The smoky-brown woodpecker's breeding season varies geographically, being February to June in Central America, February and March in Venezuela, and October to April in Colombia. Both sexes excavate the nest cavity, usually in a dead branch or trunk or sometimes in a fence post, and typically between 1.5 and 8 m above the ground. The clutch size is four eggs. The incubation period, time to fledging, and details of parental care are not known.

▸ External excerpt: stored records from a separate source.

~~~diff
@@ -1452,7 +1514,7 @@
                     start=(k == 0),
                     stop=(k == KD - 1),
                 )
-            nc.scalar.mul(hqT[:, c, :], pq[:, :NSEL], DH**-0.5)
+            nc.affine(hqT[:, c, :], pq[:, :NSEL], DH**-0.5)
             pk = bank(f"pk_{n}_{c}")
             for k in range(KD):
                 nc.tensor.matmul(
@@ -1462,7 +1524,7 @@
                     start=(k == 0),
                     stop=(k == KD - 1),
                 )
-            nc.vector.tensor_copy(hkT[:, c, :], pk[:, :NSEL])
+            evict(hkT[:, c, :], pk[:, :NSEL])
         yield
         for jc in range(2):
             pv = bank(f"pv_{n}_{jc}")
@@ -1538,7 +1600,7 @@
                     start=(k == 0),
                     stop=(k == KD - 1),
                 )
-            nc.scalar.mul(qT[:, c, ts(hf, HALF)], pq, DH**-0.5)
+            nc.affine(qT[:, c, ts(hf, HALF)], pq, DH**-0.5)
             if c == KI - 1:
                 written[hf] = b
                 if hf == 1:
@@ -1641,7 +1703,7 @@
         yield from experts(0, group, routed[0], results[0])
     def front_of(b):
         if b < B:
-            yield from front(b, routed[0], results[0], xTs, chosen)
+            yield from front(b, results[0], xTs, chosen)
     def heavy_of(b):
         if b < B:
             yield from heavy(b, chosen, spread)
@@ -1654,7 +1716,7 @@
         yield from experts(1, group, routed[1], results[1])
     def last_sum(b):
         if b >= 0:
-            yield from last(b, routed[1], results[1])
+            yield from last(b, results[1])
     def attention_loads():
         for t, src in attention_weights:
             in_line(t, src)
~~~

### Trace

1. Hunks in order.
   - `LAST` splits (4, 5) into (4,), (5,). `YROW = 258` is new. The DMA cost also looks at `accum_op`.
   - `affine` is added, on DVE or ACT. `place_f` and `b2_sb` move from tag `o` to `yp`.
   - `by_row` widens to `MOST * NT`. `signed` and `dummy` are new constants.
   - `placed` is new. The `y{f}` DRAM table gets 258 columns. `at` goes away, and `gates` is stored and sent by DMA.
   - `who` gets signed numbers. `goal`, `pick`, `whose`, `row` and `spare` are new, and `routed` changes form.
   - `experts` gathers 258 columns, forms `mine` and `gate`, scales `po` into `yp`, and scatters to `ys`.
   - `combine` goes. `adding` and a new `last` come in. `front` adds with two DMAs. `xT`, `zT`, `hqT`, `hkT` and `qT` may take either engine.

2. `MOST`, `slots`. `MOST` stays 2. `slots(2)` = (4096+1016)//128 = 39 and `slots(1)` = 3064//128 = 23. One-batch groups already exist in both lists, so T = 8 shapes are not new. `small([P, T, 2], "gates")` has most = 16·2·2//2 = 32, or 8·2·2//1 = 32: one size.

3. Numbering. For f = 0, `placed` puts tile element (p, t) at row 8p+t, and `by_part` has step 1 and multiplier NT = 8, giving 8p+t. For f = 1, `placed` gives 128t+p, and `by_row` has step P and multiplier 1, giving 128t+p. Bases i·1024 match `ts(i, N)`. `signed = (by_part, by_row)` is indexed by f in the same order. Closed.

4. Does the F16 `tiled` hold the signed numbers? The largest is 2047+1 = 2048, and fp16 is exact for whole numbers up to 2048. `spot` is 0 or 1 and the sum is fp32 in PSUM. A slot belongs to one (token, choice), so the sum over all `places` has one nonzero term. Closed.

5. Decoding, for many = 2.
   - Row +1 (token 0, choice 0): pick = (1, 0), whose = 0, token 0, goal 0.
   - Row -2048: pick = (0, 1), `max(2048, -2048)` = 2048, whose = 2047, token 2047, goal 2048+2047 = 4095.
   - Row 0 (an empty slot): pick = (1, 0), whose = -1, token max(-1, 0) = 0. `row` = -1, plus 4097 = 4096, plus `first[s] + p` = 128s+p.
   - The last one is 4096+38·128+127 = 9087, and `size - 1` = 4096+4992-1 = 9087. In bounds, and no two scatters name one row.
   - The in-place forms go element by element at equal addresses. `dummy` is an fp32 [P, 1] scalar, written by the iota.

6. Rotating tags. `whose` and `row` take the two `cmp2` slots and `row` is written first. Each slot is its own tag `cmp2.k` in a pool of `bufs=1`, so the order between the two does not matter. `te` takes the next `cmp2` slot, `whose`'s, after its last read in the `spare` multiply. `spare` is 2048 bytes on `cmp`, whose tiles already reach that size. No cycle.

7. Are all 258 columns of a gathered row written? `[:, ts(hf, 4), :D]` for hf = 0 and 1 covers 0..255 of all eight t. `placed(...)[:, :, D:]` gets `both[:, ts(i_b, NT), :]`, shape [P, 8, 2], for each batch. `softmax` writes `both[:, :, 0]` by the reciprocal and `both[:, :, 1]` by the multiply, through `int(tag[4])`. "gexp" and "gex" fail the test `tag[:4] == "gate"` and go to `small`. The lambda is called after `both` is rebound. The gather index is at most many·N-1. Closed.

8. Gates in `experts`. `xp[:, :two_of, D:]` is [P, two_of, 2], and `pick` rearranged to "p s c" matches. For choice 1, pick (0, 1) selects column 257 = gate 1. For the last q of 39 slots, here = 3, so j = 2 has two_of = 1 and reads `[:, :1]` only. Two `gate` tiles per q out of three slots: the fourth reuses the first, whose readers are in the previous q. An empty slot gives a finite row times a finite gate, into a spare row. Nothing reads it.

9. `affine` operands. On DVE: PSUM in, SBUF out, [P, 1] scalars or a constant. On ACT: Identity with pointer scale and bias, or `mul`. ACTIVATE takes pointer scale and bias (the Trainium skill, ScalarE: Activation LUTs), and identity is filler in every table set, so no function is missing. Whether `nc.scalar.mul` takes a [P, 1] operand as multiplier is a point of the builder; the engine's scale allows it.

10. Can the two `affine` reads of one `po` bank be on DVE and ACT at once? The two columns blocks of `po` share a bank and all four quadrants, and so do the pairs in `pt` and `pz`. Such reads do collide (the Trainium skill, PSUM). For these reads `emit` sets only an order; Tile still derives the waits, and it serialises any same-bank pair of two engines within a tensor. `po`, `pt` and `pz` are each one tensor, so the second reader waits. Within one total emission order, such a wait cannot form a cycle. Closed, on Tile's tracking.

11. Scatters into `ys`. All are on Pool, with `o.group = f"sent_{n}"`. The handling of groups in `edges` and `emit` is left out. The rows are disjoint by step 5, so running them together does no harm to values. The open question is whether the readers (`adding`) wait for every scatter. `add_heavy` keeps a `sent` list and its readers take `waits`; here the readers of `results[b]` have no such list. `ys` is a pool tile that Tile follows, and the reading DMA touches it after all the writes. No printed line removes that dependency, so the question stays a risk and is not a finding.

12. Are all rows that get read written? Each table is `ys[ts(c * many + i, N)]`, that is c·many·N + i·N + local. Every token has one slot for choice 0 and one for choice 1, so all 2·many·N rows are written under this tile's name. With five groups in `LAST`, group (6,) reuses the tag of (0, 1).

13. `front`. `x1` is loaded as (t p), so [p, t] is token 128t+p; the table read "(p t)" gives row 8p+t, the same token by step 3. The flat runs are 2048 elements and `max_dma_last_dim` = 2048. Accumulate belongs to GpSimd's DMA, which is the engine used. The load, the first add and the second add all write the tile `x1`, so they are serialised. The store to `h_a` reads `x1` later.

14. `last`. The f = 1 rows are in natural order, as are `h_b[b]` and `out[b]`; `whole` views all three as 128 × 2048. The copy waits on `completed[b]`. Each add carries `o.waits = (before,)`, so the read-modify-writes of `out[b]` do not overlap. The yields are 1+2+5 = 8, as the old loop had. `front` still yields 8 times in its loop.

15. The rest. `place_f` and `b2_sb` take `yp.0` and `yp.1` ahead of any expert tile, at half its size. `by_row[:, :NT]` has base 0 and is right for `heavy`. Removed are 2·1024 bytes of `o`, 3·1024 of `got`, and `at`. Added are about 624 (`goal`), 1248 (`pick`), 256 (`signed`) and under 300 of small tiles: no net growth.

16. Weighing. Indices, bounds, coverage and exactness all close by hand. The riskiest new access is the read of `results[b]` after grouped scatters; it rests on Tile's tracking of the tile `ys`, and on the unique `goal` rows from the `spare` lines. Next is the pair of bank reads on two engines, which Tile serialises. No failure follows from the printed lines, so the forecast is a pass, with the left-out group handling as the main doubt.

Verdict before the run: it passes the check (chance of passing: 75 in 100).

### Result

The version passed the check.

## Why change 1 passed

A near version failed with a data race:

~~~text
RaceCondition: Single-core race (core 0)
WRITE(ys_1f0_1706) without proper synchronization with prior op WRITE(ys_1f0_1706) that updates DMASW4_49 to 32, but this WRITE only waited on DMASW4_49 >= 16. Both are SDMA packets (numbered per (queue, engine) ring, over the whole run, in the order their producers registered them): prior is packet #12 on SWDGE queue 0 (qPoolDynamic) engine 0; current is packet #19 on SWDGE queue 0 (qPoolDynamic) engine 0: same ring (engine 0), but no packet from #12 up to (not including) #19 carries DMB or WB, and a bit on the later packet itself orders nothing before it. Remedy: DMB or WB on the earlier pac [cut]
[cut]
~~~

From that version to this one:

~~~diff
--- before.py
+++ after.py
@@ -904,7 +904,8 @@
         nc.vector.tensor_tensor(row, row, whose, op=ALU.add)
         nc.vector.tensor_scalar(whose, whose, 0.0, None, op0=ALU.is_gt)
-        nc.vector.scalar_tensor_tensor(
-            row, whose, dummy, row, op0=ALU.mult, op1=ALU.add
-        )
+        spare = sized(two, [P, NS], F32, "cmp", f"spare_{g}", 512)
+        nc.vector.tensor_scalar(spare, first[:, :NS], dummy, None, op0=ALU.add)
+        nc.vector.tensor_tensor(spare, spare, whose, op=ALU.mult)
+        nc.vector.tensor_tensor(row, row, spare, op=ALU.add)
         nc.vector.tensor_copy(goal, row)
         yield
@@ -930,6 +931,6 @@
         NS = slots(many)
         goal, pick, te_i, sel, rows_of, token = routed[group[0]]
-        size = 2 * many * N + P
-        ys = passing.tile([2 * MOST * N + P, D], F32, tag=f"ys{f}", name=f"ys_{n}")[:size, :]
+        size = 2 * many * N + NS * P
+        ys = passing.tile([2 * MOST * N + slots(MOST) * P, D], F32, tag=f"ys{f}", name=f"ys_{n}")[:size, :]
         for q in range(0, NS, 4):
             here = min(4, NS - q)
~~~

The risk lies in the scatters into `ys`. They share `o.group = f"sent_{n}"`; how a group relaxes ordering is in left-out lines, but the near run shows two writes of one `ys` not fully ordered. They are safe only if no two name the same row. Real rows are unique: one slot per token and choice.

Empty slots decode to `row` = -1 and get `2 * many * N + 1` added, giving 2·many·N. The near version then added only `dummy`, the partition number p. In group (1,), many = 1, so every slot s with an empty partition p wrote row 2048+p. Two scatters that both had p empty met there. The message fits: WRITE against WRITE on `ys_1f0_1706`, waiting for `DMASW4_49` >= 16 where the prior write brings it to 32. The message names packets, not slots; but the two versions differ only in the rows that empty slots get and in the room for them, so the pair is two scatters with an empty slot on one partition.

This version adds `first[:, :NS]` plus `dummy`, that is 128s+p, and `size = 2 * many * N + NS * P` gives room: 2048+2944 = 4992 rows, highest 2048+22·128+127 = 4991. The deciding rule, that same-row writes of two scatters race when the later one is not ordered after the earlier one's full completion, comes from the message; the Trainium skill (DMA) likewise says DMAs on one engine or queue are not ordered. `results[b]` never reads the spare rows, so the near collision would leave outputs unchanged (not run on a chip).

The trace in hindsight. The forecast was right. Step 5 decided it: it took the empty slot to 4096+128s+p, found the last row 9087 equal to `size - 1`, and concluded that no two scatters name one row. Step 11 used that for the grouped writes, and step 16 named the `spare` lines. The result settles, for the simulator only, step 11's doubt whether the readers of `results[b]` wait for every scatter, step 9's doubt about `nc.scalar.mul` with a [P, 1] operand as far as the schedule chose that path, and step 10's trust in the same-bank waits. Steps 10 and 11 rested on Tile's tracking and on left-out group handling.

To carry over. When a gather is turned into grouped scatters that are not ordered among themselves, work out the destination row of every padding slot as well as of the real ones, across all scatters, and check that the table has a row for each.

===Vocal and non-vocal sounds===

The smoky-brown woodpecker has a wide variety of vocalizations including "'wick', 'chuk', 'pwik' or 'quip'", a "high-pitched and piping 'keer-keer-keer-keer'", a "hard, rolling, gravelly 'zur-zur-zur-zur', a "tchk, tchk zr-r-r-r uh kuh-kuh-kuh-kuh", and a "queaky, sucking 'wick-a wick-a' or 'tsewink tsewink' in interactions." Its drumming is "very rapid, protracted tattoos."

==Status==

The IUCN has assessed the smoky-brown woodpecker as being of Least Concern. It has a very large range and an estimated population of at least 50,000 mature individuals, though the latter is believed to be decreasing. No immediate threats have been identified. It is considered uncommon to common in various parts of its range and occurs in many protected areas. "Probably reasonably secure."